Fire.
There was fire. He didn’t know if he felt the searing pain in his head and then the fire immediately, or if there had been time between the two. He felt the heat of the fire, and he struggled to clear his mind…
Black again. Ebony. A void…
Death…
Aye, death, it was what someone had intended, and in a way, he was indeed to die that night.
Aye, it was death, and the coming of it slow and miserable. He tossed. He felt pain. He felt nothing. Terrible cold, burning heat. Darkness…
No, color again. Color…blue, the sky, the sky at morning. The sun was in his eyes, causing his head to burst with pain once again.
He could hear the lap of water. He was on a boat, he realized. Out in the loch?

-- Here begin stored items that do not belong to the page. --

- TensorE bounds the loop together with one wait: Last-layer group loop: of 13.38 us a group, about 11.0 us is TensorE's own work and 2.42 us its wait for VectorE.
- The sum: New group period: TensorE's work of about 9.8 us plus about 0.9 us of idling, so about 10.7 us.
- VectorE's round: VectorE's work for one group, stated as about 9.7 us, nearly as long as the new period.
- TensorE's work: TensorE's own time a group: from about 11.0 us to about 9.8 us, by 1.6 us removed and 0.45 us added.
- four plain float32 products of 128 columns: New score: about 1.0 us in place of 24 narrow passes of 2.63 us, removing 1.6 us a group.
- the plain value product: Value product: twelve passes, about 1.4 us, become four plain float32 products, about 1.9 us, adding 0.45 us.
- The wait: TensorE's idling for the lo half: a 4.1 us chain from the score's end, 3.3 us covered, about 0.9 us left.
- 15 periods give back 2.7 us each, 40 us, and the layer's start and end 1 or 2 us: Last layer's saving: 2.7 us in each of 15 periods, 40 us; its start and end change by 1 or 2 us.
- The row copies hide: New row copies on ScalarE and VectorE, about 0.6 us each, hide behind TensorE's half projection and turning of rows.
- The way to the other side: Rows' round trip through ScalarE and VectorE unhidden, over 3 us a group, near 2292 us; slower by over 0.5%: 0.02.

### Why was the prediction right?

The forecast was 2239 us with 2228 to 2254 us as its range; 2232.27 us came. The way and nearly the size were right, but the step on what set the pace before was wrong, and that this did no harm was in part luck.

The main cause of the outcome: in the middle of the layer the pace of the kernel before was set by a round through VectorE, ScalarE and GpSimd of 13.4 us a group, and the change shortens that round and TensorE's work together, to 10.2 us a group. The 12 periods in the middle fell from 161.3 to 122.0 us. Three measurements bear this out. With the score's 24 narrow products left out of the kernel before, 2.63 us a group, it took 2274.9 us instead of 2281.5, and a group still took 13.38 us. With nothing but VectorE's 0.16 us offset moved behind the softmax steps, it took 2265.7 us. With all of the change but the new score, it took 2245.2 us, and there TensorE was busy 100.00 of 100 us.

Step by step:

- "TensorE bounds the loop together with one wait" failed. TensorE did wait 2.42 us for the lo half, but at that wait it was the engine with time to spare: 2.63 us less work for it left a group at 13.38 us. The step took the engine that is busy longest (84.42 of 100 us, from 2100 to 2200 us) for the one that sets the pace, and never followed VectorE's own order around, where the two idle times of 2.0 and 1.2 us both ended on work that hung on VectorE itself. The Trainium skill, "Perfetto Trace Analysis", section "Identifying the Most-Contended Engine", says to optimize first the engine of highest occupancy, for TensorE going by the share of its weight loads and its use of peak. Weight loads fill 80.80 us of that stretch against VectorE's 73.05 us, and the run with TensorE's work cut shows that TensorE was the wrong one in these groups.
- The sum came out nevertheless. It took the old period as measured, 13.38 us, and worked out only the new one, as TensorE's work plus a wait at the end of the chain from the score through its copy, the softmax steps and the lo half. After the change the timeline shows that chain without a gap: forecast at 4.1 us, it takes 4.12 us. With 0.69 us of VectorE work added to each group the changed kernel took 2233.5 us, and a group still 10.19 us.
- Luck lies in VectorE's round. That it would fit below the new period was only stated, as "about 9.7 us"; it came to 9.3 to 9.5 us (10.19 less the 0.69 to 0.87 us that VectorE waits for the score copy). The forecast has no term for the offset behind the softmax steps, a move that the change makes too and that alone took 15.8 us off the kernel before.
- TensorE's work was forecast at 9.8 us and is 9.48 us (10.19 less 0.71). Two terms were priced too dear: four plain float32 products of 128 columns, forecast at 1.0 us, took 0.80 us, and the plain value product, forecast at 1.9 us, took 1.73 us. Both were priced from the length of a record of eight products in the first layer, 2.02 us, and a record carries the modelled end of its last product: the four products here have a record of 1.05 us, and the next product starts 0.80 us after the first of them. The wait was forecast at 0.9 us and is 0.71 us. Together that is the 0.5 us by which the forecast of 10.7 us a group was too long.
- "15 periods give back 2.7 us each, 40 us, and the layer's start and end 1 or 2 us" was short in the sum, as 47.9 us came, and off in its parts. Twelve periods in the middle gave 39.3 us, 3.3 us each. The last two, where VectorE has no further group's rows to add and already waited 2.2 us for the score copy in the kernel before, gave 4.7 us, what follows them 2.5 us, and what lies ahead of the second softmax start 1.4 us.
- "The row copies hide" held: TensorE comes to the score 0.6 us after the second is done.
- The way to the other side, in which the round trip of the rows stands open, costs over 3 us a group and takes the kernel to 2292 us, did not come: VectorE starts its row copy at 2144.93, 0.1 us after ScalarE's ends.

“Get this one up and moving, there, man! There’s work to be done on the sails.”
He jumped as he was viciously kicked in the ribs. Despite the pain that continued to rack his head, he managed to leap up to a squatting position.

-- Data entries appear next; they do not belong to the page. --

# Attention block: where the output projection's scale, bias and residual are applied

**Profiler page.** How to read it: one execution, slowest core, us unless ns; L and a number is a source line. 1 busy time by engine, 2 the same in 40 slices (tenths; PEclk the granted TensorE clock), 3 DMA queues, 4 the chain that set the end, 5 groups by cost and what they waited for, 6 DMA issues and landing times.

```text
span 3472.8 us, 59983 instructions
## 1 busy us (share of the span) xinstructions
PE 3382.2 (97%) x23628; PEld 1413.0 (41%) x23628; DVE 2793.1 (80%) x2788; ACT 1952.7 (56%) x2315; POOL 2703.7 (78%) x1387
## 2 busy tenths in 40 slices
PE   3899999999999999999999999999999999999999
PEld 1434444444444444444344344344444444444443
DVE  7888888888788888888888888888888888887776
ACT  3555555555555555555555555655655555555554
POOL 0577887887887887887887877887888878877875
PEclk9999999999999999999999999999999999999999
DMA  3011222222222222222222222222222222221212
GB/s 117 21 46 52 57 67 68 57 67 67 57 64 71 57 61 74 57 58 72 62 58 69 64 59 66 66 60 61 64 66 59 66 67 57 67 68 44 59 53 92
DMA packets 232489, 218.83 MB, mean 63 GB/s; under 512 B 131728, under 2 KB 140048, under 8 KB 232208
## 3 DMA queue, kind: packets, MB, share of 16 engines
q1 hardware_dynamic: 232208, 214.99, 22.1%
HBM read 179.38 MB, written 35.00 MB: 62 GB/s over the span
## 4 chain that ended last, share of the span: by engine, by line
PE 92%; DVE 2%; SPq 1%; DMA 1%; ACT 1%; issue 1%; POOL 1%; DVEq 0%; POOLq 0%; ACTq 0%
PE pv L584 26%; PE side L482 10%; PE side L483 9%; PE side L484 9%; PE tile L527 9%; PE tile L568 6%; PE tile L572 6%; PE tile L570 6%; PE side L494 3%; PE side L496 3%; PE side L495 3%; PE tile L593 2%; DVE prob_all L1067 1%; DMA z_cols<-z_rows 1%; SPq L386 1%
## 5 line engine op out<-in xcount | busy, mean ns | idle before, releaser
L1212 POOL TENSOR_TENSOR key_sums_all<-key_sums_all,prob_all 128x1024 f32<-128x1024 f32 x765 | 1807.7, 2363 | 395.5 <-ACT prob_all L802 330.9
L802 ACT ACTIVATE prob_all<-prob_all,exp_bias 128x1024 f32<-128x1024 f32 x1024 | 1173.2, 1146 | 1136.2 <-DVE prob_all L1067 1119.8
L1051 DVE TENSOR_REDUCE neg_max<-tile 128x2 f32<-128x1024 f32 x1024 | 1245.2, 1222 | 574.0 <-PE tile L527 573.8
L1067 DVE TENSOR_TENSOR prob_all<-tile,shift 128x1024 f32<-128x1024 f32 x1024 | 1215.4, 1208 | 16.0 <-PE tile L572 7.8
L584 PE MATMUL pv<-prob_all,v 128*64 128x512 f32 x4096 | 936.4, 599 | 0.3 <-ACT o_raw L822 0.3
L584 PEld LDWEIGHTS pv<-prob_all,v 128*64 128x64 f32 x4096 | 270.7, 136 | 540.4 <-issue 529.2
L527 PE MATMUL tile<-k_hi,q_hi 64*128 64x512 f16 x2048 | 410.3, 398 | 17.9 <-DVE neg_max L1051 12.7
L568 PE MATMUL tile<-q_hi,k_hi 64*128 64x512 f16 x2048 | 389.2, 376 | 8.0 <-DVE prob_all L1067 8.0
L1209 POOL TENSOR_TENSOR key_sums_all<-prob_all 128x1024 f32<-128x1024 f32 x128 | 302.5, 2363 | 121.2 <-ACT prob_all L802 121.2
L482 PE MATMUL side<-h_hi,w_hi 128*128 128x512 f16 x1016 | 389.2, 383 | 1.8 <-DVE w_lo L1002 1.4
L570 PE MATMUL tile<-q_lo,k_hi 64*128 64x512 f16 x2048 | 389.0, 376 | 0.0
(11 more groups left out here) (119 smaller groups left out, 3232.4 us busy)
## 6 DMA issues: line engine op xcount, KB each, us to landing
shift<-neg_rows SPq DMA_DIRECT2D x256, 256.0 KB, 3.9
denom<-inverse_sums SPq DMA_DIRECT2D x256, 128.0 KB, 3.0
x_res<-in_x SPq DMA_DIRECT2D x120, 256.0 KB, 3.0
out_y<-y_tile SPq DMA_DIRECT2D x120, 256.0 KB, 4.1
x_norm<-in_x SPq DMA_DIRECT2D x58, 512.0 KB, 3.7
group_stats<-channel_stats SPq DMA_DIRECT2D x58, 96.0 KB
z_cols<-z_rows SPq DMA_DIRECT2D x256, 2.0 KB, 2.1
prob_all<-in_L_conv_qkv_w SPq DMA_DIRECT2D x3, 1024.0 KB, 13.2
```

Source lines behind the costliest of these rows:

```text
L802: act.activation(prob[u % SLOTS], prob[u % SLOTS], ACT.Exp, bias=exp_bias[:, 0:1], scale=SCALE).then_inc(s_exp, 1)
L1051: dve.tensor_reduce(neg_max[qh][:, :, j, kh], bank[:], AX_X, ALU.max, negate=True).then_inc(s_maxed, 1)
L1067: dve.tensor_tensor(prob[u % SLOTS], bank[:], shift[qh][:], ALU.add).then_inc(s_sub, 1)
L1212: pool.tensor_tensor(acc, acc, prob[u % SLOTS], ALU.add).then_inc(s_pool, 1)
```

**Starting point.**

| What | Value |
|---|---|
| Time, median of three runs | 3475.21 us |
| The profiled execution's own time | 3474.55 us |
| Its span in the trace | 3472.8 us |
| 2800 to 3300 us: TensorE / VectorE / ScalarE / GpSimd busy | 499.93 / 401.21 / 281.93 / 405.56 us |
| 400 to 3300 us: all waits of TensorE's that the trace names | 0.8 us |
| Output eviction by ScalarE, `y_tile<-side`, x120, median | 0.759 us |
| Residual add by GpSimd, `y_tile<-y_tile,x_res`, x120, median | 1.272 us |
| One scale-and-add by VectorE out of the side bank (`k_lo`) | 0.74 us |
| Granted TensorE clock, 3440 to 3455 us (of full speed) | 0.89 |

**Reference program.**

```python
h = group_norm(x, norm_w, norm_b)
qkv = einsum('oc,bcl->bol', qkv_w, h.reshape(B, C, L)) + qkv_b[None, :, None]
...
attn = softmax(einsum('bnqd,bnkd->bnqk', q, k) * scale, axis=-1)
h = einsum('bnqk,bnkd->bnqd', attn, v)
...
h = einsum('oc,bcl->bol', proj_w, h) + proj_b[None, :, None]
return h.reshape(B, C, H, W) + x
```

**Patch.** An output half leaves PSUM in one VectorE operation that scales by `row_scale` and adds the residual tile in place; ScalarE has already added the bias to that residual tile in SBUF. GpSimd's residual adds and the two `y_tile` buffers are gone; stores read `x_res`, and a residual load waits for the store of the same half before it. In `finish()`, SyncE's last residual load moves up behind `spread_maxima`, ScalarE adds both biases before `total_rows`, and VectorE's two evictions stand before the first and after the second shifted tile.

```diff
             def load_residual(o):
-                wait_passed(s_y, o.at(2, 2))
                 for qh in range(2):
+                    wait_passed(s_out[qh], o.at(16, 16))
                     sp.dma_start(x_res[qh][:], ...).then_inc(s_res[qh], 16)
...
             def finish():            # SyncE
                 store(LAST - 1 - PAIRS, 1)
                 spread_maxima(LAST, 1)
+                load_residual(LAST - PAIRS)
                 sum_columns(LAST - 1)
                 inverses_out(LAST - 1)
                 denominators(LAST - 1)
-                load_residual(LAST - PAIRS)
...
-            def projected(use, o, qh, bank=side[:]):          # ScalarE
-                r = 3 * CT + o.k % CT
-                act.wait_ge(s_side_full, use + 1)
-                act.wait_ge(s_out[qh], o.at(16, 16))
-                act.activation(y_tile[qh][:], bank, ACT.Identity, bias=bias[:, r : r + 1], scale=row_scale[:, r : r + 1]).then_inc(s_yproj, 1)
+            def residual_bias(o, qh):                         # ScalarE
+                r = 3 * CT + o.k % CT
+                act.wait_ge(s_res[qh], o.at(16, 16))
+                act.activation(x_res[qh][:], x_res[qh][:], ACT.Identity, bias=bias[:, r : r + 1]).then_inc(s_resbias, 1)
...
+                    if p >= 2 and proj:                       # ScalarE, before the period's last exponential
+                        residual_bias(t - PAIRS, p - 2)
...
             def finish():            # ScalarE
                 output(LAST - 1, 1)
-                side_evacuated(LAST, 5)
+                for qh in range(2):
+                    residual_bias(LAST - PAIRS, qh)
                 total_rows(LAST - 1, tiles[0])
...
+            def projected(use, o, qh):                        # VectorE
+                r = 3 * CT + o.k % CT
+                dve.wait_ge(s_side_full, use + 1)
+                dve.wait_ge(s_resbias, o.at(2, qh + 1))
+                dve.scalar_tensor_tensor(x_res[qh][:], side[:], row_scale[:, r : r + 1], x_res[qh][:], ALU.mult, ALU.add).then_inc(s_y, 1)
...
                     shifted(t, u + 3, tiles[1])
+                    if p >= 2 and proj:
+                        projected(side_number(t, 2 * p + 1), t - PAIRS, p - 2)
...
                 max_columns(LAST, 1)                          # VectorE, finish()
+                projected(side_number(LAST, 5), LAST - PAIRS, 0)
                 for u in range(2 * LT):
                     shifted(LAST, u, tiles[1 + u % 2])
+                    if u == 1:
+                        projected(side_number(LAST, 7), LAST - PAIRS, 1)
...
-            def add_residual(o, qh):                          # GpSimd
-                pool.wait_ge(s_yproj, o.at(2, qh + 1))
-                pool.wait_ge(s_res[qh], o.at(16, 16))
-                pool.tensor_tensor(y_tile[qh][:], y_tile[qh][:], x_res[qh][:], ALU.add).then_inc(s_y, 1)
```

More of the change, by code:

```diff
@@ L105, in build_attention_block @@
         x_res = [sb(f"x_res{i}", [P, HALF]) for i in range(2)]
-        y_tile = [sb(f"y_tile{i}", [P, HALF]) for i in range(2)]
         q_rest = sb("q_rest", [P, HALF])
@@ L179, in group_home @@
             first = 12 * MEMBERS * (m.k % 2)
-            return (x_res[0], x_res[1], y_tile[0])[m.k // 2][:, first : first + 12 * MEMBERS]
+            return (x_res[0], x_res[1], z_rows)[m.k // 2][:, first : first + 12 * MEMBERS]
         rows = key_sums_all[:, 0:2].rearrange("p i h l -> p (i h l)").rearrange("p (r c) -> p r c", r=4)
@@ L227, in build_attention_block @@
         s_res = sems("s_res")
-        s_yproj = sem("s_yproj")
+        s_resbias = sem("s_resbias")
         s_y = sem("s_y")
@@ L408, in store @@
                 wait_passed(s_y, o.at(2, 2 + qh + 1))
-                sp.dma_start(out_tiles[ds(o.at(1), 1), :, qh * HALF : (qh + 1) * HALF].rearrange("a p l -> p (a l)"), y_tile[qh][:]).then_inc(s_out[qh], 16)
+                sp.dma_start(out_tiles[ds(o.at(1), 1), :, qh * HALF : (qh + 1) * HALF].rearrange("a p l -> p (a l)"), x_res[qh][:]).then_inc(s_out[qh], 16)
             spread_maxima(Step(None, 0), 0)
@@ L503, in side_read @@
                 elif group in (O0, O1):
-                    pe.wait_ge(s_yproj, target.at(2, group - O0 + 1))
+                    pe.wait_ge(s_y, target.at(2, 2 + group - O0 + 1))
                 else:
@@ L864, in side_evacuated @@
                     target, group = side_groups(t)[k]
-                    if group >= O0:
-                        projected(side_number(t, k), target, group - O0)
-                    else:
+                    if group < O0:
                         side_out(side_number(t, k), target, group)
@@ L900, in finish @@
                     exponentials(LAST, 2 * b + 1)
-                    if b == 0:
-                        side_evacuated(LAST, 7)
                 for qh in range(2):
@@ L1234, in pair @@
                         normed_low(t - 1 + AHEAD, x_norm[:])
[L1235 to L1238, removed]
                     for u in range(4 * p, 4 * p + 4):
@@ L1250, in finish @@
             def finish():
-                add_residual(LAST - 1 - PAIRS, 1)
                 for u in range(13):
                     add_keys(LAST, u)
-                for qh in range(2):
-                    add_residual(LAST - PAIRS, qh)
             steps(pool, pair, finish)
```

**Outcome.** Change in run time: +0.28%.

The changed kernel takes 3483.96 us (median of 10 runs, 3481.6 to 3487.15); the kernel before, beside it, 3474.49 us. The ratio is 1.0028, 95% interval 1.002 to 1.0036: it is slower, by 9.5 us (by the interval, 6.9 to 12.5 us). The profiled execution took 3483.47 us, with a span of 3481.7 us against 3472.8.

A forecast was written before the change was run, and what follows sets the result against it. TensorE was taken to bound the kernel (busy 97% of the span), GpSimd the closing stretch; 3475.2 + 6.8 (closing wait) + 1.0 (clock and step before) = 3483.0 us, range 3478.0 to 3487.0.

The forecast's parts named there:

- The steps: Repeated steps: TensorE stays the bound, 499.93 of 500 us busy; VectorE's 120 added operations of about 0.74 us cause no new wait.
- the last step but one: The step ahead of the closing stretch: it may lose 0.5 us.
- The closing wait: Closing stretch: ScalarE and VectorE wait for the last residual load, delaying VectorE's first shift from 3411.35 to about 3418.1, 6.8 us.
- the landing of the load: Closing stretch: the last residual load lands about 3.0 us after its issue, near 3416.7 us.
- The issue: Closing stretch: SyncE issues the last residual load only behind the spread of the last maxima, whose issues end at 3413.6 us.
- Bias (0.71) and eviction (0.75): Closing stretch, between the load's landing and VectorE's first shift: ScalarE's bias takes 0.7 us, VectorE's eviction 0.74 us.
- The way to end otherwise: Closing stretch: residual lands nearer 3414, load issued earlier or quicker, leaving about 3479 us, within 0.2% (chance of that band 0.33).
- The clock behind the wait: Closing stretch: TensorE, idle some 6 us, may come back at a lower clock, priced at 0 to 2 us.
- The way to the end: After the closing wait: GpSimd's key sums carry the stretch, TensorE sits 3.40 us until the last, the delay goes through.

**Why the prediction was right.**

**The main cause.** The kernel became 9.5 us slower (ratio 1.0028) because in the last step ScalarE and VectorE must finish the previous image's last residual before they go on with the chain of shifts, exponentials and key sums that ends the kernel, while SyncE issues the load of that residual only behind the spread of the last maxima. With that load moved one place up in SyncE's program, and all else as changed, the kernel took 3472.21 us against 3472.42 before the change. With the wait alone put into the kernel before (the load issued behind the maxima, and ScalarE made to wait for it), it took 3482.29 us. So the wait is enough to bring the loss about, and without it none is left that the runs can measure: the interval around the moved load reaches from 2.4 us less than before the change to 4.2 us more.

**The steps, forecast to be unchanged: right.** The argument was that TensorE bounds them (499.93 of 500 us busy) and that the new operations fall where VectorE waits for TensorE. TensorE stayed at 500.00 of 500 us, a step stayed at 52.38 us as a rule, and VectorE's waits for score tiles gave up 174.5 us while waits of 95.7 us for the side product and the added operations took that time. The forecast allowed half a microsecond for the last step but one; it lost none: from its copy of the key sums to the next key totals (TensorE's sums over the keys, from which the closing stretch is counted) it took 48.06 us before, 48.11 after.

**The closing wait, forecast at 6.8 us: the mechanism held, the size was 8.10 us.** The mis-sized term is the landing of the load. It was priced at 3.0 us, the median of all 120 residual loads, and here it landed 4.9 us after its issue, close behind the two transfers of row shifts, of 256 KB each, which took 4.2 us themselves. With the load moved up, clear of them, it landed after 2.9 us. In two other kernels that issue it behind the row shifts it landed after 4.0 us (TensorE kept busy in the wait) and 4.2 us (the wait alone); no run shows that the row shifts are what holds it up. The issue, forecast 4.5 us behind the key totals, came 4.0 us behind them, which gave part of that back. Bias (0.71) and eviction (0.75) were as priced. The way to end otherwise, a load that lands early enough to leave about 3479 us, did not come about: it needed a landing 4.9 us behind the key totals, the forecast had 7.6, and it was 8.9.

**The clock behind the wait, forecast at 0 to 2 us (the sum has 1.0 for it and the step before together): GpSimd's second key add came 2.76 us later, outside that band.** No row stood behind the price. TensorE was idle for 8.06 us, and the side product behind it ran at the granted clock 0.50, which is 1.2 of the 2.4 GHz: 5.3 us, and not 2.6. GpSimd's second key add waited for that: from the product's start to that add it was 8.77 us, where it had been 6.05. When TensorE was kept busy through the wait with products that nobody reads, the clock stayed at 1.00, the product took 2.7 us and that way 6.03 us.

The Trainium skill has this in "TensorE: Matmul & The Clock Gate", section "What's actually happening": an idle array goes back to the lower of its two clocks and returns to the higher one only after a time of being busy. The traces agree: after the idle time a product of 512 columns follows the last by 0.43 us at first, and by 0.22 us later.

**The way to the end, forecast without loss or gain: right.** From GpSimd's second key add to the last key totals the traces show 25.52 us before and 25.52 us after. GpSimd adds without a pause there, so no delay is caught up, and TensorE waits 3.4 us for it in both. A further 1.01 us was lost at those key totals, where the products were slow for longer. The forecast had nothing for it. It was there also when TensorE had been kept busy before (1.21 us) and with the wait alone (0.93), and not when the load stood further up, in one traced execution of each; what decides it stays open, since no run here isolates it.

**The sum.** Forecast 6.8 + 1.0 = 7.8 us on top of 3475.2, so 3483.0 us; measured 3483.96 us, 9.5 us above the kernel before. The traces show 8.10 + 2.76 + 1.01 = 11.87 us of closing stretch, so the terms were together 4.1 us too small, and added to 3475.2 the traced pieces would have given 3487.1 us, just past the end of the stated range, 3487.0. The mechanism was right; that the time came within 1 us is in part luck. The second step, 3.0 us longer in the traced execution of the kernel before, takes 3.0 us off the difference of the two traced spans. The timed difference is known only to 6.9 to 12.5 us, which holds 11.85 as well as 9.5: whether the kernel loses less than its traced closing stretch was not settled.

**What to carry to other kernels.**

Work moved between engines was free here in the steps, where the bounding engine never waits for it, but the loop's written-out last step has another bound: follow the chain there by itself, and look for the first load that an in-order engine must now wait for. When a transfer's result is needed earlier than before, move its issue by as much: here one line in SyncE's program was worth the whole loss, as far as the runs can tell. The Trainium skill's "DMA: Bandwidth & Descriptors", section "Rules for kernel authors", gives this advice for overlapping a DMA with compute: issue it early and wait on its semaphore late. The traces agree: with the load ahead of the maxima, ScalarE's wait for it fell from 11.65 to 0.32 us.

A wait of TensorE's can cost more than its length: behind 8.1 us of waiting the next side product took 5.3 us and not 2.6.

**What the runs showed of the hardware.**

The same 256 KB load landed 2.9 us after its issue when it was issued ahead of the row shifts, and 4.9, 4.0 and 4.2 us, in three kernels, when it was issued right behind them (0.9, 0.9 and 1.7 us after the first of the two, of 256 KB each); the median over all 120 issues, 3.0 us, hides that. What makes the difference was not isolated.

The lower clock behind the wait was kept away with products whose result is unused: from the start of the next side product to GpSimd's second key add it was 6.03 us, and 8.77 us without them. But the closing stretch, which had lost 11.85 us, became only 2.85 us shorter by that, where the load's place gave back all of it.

Sunlight filled his eyes, nearly blinding him. He realized that he was naked and filthy. And indeed, he was upon the water,on a large ship. Seamen surrounded him, doing the bidding of a peg-legged man who stared down at him now with contempt.
“Get this murdering, ragged-ass bastard up and about!” the peg leg shouted. He had an accent. A strange accent.
David tried to stand, tottered, nearly fell. He saw that he had been lying on a pallet. He staggered to his feet once again, in agony, but was ready to leap for the throat of the peg leg. “Do you know whom you address?” David demanded in a rage.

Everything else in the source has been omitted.